Но такая жизнь, полная умственных интересов и порывов к самосовершенствованию, не вытеснила окончательно чувственных влечений. Они остались, но временно изменилось отношение к ним. В этом периоде сладострастие играет незначительную роль, оно не мешает жизни, и сопротивление ему не входит в перечень «правил». – «Упрекаю себя за лень и в последний раз. Ежели завтра я ничего не сделаю, я застрелюсь. Еще упрекаю за непростительную нерешительность с девками».

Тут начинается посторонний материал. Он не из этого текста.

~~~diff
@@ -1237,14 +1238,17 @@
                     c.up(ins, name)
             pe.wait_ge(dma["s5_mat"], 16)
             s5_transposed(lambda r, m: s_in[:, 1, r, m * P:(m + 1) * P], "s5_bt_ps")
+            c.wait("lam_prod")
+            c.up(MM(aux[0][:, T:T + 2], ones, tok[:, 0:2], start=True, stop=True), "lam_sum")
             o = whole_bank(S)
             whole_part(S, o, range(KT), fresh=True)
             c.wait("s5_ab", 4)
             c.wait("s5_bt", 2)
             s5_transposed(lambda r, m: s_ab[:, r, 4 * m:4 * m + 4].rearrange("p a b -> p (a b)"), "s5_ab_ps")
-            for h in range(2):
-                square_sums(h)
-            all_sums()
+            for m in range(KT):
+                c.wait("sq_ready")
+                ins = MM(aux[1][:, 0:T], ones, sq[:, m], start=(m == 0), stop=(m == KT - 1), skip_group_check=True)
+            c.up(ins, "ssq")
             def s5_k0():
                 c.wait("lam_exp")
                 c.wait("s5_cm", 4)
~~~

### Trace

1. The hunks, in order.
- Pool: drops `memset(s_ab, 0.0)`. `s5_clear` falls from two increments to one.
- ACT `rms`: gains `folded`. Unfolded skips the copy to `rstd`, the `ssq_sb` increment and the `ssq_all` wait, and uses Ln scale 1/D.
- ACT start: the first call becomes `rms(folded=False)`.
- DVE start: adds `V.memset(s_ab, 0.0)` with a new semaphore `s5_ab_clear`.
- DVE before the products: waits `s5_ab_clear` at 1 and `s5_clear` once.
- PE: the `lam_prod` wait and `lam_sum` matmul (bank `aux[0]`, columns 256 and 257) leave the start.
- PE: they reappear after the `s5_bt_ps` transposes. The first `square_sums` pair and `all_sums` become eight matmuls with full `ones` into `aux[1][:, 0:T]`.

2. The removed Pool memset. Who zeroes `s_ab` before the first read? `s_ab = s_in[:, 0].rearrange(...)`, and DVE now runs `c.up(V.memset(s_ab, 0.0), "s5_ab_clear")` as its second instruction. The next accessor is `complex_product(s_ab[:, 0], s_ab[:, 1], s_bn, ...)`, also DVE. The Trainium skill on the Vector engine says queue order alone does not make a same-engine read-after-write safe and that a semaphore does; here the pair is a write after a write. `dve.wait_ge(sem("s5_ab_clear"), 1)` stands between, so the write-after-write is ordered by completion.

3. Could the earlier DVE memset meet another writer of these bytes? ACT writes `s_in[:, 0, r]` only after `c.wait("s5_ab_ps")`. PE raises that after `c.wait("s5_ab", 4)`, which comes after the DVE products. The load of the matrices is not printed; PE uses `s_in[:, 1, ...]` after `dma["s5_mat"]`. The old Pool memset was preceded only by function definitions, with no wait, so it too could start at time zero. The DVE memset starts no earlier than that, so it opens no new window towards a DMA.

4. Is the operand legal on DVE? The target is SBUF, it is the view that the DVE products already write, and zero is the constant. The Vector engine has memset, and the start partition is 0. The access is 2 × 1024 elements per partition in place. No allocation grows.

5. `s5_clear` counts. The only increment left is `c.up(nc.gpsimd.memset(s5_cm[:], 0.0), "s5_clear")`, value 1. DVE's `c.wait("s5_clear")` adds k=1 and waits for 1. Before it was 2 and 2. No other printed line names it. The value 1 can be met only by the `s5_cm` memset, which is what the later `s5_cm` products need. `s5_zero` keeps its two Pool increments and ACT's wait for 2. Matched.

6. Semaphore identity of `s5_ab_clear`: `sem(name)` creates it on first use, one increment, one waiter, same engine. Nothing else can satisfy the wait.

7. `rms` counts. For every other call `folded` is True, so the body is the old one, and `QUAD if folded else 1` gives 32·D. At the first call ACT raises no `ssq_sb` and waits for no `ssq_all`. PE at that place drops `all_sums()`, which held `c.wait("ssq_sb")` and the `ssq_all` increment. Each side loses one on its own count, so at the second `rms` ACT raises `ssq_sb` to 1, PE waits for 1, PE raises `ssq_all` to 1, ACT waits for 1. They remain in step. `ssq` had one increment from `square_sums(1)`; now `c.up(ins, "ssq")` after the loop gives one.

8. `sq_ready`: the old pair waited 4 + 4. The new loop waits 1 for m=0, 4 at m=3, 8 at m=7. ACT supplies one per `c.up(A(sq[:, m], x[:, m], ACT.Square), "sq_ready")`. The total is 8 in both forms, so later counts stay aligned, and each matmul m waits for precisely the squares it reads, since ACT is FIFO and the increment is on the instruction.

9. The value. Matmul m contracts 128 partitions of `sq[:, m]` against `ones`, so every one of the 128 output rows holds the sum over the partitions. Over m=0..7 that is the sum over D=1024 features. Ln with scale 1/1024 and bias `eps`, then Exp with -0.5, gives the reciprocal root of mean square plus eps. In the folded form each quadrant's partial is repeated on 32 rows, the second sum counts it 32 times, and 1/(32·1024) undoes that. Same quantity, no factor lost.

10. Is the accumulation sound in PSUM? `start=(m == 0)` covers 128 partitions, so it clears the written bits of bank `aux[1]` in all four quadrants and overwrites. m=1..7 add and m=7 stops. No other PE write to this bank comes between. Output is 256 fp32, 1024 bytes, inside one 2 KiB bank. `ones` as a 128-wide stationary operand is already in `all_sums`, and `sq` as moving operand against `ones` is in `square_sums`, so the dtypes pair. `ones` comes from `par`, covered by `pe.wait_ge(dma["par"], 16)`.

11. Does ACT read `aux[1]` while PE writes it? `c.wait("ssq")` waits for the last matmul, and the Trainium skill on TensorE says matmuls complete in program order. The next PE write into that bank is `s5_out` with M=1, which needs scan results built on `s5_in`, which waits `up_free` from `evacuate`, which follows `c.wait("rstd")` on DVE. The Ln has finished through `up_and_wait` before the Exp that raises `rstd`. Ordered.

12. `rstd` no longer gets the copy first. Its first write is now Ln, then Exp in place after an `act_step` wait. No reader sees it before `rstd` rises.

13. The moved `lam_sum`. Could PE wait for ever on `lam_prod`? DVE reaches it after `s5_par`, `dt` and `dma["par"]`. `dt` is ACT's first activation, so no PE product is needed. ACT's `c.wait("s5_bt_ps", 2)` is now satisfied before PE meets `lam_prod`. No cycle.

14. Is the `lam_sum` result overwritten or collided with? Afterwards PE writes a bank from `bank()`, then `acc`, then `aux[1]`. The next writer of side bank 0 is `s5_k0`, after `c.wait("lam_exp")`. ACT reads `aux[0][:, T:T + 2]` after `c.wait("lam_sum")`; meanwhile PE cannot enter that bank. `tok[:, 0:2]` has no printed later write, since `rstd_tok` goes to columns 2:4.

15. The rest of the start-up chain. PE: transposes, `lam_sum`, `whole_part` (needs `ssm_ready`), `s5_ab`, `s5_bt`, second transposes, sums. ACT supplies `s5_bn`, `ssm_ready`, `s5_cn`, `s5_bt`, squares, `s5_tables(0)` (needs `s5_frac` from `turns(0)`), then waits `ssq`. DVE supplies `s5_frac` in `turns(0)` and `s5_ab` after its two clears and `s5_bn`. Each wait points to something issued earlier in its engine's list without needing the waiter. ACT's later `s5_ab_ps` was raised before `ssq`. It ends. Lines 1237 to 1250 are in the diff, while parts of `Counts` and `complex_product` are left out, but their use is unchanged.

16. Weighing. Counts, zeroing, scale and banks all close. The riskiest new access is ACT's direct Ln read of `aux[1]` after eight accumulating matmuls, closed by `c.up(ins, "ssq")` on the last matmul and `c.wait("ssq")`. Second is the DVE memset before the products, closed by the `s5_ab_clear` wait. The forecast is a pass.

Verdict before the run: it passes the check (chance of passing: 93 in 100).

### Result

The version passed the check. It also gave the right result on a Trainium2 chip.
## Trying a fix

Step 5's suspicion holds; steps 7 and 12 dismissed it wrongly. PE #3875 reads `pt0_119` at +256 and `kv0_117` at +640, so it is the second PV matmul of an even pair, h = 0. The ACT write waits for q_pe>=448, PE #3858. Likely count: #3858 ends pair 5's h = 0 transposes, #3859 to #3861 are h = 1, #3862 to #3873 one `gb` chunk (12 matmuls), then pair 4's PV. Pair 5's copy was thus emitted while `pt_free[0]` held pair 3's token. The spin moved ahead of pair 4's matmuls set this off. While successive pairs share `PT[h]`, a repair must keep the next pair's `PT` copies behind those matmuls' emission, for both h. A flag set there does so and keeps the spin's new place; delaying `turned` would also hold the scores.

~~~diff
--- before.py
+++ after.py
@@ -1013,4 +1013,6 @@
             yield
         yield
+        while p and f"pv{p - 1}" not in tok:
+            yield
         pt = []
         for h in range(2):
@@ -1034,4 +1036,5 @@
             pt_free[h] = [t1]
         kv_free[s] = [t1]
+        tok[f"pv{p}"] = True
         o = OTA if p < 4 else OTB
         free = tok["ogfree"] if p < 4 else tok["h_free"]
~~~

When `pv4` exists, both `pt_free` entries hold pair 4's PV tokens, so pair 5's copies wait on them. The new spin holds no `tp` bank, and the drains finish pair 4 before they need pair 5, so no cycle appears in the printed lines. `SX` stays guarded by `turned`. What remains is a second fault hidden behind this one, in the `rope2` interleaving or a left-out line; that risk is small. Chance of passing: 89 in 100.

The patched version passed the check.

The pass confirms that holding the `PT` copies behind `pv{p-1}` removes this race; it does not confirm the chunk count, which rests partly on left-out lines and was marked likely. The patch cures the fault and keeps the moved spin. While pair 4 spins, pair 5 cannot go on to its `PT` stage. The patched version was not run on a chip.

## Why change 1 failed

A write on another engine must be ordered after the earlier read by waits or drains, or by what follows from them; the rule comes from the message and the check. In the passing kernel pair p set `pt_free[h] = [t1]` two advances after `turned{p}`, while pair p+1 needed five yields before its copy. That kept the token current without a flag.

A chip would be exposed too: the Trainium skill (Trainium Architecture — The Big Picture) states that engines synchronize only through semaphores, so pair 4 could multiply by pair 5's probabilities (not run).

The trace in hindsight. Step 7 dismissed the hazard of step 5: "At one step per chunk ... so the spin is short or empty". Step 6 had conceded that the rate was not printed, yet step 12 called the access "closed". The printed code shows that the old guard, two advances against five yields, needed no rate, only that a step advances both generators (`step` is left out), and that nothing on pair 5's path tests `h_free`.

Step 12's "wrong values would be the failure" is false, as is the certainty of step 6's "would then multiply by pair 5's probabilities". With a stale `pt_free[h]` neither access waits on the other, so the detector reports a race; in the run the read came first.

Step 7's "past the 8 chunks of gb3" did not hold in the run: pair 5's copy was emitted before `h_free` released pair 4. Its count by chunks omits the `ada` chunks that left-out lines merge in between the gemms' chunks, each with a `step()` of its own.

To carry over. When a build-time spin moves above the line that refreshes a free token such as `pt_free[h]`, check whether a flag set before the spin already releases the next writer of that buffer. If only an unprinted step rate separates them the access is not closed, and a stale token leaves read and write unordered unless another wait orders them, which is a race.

И эта «непростительная» нерешительность с точки зрения морали не оценивается, и нет стремления к преодолению примитивного влечения к женщине. Толстой не осуждает его; наоборот, его огорчают недостатки, которые мешают проявлению инстинкта: «Я дурен собой, неловок, нечистоплотен и светски необразован. Я раздражителен, скучен для других; нескромен, нетерпим (intolerant) и стыдлив, как ребенок». – «Хозяйская прехорошенькая замужняя дочь, которая без памяти, глупо кокетничала со мной, подействовала на меня – как я ни принуждал себя – как и в старину, т. е. я страдал ужасно от стыдливости».
В то же время и другая сторона личной жизни – жажда семейного счастья – не оставляет Толстого. В дневнике нет записей о любви, другие интересы занимают внимание, но в письме к брату Сергею он жалуется: «Одно беспокоит меня: я четвертый год живу без женского общества, я могу совсем загрубеть и не быть способным к семейной жизни, которую я так люблю». В этом же году Лев Николаевич пишет «Роман русского помещика»[19] и в жизни филантропа-помещика любви к жене уделяет первое место.
Пребывание в осажденном Севастополе вызывает новую волну чувственности с такими же проявлениями, с такими же переживаниями, как и прежде. Состояние это не покидает Толстого до конца военной службы, и с этим «настроением он уезжает в Петербург в ноябре 1855 года.
IV
В Петербурге Лев Николаевич встречается с Александрой Алексеевной Дьяковой, сестрой своего друга. Еще в юности он был увлечен ею, но до нас не дошло никаких свидетельств об этой любви. Уже три года, как Александра Алексеевна замужем за А. В. Оболенским, но при встрече чувство вновь захватывает Толстого. В дневнике есть об этом несколько упоминаний.
«Обедал у Дьяковой. Не узнал А. О.[20], так она переменилась. Я не ожидал ее видеть, поэтому чувство, которое она возбудила во мне, было ужасно сильно. От них ездил к Аксакову[21], слушал 4-й отрывок[22]. Хорош, но старика захвалили. Вернулся к Д[ьяковым], там танцовали немного, и выехал оттуда с А. Сухотиным[23], страстно влюбленным человеком. Да и теперь мне ужасно больно вспоминать о том счастье, которое могло быть мое и которое досталось отличному человеку Андрею Оболенскому. Сухотину рассказал свое чувство, он понял его, тем более, что его, кажется, разделяет»[24].